In June 2023, Mind Network completed a $2.5 million seed funding round, with participation from Binance Labs, Comma3 Ventures, SevenX Ventures, HashKey Capital, Big Brain Holdings, Arweave SCP Ventures, and Mandala Capital.

Inco

Inco Network is a modular confidential computing Layer 1 blockchain and Web3 universal privacy layer that provides privacy protection for on-chain applications. It combines Ethereum EVM and FHE, protected by EigenLayer, allowing programs to operate and compute on encrypted data without decryption, using on-chain native randomness. Inco launched the Gentry testnet to address Web3 privacy challenges, supporting applications such as gaming, DeFi (including dark pools, private lending, and blind auctions), and enterprise solutions (like confidential stablecoins, private RWAs, and private voting).

In February 2024, Inco Network completed a $4.5 million seed funding round led by 1kx, with participation from Circle Ventures, Robot Ventures, Portal VC, Alliance DAO, Big Brain Holdings, Symbolic, GSR, Polygon Ventures, Daedalus, Matter Labs, and Fenbushi.

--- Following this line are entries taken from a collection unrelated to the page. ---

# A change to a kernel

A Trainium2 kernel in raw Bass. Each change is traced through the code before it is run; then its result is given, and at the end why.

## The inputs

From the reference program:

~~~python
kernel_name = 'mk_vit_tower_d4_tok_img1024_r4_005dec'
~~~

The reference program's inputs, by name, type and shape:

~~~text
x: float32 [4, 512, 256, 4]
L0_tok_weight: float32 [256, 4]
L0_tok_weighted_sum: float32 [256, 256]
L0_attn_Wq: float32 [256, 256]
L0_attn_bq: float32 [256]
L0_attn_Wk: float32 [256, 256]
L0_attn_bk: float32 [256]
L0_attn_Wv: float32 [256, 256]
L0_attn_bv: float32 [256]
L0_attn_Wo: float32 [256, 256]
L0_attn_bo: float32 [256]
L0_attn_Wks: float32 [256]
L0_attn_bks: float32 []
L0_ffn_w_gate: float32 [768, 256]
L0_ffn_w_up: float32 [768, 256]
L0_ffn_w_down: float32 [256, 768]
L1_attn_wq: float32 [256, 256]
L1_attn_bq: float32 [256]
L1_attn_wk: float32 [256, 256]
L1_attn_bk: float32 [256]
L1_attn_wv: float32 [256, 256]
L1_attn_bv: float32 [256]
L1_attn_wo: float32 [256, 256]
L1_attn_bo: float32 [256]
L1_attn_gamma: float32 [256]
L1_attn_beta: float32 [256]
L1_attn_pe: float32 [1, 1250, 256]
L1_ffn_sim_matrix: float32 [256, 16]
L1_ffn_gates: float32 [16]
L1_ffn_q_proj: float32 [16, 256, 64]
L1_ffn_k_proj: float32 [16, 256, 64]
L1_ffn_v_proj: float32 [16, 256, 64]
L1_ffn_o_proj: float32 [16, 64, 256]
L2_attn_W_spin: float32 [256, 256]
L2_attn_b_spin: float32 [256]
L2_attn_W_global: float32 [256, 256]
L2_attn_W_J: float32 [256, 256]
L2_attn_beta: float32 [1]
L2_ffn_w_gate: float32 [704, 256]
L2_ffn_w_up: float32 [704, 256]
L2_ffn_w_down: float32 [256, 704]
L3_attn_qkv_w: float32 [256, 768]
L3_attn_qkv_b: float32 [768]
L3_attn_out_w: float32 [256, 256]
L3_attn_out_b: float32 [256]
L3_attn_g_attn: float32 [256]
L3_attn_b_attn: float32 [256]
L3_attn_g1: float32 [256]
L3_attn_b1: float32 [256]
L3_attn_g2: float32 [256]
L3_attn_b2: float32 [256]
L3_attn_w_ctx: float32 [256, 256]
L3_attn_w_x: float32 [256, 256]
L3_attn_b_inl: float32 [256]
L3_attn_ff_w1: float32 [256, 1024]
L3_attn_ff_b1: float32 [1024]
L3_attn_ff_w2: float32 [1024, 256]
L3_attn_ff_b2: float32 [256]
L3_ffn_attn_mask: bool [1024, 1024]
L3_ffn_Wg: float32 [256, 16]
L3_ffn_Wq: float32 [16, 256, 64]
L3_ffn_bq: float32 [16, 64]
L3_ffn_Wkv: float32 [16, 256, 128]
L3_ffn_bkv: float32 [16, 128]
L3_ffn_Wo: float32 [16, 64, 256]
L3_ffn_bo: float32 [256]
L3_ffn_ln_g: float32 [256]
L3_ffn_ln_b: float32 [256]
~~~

Regulatory Environment for Privacy Technologies like FHE

The regulatory environment varies across different regions. While data privacy is widely supported, financial privacy remains a gray area. FHE has the potential to enhance data privacy, allowing users to retain ownership of their data and potentially profit from it while maintaining social benefits like targeted advertising.

Looking ahead, gradual improvements in theory, software, hardware, and algorithms are expected to make FHE increasingly practical. The development of FHE is currently transitioning from theoretical research to practical applications, with significant progress anticipated in the next three to five years.

Conclusion

Fully Homomorphic Encryption (FHE) is on the brink of a revolutionary transformation in the field of cryptography, offering advanced privacy and security solutions. With ongoing advancements and increasing attention from venture capital, FHE is poised for widespread adoption, addressing key issues of blockchain scalability and privacy protection. As the technology matures, it is expected to unlock new possibilities and drive innovation across various applications in the crypto ecosystem.